If your string is called inStr, convert it to a char array and use the String(char[], start, length)constructor

如果您的字符串被调用inStr,请将其转换为字符数组并使用 String(char[], start, length)构造函数

char[] intStrChar = inStr.toCharArray();
String charfirst10 = new String(intStrChar,0,9);
String char10to20 = new String(intStrChar,10,19);

回答by stenix

Another library that can be used to parse a fixed width text source: https://github.com/org-tigris-jsapar/jsapar

另一个可用于解析固定宽度文本源的库:https: //github.com/org-tigris-jsapar/jsapar

Allows you to define a schema in xml or in code and parse fixed width text into java beans or fetch values from an internal format.

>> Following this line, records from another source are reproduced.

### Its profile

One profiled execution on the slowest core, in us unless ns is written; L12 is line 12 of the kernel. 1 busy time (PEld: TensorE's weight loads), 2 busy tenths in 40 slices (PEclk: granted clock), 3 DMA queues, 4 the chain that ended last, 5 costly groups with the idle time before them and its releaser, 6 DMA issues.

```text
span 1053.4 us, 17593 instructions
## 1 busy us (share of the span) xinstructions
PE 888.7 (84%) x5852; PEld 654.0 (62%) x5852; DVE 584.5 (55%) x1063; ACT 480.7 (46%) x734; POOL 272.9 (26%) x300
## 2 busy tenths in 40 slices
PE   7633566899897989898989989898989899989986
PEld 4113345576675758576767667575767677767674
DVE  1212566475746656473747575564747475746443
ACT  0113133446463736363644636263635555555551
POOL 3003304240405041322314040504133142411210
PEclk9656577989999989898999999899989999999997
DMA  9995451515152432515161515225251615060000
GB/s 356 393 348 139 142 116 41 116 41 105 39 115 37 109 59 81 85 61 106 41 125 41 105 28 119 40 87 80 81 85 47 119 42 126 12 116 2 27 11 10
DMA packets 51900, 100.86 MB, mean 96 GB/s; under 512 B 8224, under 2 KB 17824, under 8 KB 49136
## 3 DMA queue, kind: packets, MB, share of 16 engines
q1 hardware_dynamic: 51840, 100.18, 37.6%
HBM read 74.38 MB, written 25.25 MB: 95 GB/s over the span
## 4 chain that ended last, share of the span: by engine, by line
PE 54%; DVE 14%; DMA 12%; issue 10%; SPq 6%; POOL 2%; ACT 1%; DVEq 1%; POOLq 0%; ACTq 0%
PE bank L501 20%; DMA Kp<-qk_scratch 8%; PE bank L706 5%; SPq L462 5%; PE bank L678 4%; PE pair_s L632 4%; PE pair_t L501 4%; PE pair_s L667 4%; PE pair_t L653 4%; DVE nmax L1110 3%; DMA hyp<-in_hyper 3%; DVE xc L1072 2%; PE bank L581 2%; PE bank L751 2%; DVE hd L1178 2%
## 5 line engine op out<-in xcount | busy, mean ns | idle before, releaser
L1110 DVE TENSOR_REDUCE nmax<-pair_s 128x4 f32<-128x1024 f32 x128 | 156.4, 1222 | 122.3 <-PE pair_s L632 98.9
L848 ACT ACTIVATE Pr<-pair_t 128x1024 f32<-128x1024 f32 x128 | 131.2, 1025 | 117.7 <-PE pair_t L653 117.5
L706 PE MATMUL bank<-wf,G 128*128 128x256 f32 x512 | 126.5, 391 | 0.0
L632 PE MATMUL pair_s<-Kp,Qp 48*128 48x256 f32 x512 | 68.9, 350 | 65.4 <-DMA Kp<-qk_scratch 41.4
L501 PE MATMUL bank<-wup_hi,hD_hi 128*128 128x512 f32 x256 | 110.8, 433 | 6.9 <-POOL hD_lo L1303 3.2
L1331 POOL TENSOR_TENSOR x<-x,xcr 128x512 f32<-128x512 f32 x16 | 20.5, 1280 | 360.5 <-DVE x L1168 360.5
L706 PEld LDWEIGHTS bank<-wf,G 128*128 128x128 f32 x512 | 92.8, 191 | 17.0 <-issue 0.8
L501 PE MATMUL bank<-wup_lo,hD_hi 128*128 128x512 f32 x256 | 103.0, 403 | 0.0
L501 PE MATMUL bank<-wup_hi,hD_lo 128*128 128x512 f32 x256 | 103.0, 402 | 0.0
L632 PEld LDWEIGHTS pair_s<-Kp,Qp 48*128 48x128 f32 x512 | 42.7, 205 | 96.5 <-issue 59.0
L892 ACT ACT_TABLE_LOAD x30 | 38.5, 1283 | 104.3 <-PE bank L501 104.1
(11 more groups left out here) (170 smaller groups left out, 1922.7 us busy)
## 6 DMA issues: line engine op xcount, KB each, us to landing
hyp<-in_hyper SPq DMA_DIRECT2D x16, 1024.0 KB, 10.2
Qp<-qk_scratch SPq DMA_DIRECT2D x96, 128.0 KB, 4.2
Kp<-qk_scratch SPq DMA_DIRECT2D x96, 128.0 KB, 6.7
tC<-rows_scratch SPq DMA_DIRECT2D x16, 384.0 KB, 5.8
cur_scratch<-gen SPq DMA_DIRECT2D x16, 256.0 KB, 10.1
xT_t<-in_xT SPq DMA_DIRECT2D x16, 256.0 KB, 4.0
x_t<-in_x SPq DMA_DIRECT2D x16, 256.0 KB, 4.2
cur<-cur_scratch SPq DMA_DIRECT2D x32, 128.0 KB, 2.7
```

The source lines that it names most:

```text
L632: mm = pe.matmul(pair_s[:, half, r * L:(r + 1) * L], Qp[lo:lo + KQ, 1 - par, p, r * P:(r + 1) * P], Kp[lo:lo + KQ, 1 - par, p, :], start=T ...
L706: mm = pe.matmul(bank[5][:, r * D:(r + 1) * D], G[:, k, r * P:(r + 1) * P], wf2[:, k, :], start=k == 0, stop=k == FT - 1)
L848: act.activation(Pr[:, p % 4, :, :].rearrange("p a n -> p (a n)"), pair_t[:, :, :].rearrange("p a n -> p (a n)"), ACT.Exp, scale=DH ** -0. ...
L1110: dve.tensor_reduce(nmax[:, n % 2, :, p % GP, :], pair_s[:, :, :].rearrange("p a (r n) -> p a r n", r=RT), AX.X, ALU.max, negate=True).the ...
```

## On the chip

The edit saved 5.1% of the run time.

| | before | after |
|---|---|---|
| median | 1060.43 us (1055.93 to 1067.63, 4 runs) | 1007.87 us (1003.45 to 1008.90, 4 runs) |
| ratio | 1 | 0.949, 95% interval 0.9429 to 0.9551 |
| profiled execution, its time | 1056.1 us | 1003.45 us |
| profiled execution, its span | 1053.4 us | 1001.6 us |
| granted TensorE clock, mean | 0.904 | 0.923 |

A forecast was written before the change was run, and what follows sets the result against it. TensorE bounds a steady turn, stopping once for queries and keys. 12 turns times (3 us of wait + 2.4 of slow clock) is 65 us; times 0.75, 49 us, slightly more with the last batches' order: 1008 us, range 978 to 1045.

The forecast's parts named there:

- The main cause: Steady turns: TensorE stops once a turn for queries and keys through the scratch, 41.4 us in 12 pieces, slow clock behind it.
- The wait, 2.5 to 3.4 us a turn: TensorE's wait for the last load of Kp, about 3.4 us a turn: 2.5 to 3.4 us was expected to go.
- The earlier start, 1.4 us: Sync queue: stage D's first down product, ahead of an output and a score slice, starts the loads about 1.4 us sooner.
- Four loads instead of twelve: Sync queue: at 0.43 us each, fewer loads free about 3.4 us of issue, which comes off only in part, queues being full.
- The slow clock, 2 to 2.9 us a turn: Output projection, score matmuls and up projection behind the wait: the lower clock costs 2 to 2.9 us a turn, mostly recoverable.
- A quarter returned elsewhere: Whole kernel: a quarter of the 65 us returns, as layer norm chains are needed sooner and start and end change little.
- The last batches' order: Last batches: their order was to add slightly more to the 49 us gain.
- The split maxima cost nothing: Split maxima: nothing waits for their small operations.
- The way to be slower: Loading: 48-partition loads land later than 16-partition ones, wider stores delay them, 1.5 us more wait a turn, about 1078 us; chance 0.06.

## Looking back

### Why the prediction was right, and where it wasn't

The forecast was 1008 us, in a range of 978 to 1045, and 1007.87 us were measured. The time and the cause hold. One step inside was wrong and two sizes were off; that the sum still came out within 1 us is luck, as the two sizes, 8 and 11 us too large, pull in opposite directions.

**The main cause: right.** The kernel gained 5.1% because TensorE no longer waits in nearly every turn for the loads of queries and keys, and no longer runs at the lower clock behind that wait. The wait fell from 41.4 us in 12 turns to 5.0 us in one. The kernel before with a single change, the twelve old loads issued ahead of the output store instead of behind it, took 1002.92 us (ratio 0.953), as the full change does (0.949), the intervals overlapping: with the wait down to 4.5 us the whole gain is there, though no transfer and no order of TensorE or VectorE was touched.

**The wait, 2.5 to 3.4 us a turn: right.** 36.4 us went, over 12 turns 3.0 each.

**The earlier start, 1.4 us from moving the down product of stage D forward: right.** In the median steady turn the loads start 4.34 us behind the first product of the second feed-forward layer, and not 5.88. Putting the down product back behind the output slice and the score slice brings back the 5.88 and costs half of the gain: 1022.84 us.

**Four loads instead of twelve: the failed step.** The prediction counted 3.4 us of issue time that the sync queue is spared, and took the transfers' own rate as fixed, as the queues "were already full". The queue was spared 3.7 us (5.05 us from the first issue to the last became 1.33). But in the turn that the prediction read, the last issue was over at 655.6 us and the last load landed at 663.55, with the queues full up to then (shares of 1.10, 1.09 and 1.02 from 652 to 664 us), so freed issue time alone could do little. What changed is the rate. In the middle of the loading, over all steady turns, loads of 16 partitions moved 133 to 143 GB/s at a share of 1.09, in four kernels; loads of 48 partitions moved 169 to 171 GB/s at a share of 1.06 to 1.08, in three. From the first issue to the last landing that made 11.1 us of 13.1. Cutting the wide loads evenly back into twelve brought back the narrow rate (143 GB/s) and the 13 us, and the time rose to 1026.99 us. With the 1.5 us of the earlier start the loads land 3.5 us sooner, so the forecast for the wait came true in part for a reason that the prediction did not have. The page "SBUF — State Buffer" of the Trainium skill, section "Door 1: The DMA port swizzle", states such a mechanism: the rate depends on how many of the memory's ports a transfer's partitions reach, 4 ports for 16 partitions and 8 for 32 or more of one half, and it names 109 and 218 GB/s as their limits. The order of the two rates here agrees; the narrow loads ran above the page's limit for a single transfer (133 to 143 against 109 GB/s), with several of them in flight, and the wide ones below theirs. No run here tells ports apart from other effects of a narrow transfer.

允许您在 xml 或代码中定义模式,并将固定宽度的文本解析为 java bean 或从内部格式中获取值。

Disclosure: I am the author of the jsapar library. If it does not fulfill your needs, on this pageyou can find a comprehensive list of other parsing libraries. Most of them are only for delimited files but some can parse fixed width as well.

披露:我是 jsapar 库的作者。如果它不能满足您的需求,您可以在此页面上找到其他解析库的完整列表。它们中的大多数仅用于分隔文件,但有些也可以解析固定宽度。